Королевы бандитов
Шрифт:
– «Маленькую услугу»? Какую такую маленькую услугу? – Брови Фарах сошлись на переносице, а в следующую секунду взлетели на лоб – она догадалась, что здесь имеется в виду, одновременно с тем, как Гита ответила:
– Я сняла кольцо у Прити из носа. Так же, как и у тебя.
– Ты убила Даршана?!
Настала очередь Гиты лучезарно улыбаться, блестя зубами:
– Я умею улаживать проблемы – кому, как не тебе, об этом знать. Теперь ты понимаешь, что тебе не нужен такой враг, как я, Фарах? – Угроза прозвучала бодро и весело, а Гита между делом осмотрела дареную тыкву и потыкала в нее пальцем, проверяя упругость. – Я была с тобой очень терпелива.
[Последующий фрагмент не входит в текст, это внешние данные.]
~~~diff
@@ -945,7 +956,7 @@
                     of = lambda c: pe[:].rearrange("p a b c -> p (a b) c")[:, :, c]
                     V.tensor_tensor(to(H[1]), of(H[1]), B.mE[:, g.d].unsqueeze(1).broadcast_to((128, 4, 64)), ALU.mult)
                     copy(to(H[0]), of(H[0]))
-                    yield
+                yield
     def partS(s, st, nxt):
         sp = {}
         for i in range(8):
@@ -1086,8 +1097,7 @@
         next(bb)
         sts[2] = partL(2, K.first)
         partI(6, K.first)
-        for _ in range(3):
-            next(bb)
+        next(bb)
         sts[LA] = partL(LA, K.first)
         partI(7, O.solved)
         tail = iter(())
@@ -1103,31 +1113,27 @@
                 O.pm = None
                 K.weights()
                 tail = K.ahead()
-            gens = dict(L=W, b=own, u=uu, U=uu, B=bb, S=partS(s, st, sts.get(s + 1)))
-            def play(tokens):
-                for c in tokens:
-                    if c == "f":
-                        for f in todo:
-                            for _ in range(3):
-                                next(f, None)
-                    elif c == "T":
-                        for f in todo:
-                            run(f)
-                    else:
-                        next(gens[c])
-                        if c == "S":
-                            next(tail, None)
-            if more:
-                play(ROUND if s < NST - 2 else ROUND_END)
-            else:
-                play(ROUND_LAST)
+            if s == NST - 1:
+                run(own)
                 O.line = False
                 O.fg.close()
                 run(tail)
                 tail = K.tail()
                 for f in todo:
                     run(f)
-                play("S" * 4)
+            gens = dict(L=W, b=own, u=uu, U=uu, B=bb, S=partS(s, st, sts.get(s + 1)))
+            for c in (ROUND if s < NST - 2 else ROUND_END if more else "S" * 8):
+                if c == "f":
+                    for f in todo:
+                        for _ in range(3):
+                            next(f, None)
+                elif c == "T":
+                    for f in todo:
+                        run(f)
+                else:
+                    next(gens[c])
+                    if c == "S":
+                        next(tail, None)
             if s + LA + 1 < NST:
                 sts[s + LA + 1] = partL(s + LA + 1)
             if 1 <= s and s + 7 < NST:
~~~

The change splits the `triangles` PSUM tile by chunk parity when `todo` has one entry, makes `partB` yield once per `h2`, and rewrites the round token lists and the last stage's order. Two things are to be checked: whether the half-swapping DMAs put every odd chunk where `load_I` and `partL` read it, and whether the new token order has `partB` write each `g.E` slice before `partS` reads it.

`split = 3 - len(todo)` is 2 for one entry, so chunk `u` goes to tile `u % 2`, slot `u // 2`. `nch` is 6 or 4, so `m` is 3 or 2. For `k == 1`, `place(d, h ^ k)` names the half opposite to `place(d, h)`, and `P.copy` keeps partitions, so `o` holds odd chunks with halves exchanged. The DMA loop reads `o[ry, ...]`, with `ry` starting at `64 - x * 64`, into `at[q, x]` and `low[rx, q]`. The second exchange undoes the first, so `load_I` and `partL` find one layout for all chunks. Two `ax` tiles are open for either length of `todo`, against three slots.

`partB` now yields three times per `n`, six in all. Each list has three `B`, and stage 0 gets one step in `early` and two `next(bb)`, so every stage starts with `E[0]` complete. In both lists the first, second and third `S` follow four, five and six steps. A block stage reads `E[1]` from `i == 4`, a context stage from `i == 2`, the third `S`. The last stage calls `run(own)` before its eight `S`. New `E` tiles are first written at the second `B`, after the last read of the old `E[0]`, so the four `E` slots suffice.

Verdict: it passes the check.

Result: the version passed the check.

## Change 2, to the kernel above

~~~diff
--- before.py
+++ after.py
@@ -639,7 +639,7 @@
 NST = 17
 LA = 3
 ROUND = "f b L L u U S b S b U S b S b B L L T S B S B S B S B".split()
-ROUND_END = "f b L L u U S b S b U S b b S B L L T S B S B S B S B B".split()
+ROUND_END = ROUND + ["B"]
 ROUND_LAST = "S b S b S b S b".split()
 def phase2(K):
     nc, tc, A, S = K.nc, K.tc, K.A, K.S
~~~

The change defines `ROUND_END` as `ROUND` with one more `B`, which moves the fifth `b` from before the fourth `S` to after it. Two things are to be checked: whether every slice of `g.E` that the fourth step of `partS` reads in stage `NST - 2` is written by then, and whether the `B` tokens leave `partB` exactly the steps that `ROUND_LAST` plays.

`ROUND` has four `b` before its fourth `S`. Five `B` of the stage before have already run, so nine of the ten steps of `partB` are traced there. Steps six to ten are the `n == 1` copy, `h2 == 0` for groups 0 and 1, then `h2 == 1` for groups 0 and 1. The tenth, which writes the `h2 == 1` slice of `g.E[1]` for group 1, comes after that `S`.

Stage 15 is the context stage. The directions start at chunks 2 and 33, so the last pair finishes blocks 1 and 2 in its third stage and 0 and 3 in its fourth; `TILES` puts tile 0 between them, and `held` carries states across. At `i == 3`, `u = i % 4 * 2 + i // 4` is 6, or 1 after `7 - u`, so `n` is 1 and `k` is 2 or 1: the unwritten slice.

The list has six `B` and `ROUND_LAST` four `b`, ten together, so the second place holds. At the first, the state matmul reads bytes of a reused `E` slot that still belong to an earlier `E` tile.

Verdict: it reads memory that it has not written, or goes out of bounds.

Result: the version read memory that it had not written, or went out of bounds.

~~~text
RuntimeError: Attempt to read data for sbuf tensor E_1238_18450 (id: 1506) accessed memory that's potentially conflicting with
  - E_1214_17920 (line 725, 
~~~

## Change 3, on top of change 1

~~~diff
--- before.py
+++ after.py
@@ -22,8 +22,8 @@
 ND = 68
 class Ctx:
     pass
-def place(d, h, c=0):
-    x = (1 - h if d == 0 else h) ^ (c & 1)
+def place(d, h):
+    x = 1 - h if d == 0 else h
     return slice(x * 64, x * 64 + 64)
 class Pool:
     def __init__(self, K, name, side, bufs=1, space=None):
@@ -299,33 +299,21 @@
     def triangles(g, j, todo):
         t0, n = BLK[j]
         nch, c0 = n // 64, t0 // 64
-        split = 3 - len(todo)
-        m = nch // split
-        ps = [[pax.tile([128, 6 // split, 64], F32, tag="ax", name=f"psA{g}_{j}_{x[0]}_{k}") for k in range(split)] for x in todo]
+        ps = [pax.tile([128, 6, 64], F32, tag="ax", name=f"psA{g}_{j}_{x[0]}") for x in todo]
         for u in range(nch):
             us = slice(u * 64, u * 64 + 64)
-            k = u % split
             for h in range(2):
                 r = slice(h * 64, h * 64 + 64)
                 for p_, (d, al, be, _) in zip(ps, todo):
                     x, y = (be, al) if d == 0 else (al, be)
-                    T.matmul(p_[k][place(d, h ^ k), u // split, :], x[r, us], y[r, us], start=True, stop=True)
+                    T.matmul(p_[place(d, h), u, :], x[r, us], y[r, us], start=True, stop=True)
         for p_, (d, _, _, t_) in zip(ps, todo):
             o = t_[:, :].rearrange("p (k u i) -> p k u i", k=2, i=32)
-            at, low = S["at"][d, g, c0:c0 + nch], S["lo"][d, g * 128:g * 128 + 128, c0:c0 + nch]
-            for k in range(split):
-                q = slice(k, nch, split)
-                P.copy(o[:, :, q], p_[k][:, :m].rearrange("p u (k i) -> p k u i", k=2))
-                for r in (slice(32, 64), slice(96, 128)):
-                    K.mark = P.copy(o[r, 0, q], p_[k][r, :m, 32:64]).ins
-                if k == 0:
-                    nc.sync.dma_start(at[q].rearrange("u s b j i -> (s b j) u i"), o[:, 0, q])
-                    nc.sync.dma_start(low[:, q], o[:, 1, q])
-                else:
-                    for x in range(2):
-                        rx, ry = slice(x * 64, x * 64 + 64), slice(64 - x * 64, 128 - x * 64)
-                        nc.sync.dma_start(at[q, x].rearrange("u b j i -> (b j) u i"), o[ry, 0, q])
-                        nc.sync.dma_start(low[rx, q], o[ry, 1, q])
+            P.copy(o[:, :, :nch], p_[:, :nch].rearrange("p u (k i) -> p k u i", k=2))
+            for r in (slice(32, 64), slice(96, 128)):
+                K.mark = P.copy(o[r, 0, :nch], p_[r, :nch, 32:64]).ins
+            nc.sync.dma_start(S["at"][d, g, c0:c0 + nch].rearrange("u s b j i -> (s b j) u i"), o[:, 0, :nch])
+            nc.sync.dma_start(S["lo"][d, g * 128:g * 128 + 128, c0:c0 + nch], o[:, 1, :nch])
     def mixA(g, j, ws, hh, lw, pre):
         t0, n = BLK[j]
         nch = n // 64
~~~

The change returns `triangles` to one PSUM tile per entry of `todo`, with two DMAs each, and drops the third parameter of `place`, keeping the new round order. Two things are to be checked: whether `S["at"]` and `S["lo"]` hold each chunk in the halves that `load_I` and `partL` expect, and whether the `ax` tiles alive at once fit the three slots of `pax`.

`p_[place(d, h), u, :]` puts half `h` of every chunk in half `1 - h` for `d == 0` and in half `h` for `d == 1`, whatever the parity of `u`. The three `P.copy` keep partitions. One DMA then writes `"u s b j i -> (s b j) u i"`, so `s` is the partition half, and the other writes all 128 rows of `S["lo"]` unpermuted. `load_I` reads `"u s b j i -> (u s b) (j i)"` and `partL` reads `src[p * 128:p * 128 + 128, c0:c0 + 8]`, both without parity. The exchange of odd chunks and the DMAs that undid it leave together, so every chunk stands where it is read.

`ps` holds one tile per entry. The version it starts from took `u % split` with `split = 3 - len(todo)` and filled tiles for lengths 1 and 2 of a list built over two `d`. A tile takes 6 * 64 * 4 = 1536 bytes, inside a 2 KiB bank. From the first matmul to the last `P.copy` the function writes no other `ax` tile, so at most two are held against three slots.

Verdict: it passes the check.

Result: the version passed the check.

Даже слишком терпелива. Настолько терпелива, что тебе это не пошло на пользу – наоборот, ты что-то разбаловалась. Приобрела дурные привычки.
Фарах кивнула.
– Уверена? А то говорят, иногда ты туговато соображаешь.
Голос Фарах прозвучал отрывисто, будто лопались одна за другой туго натянутые нитки:
– Я все прекрасно поняла.
– О, фантастика! Все считают тебя тормозом, но я-то как раз так не думаю. Мне кажется, ты нарочно делаешь все, чтобы люди тебя недооценивали. И это очень умный приемчик.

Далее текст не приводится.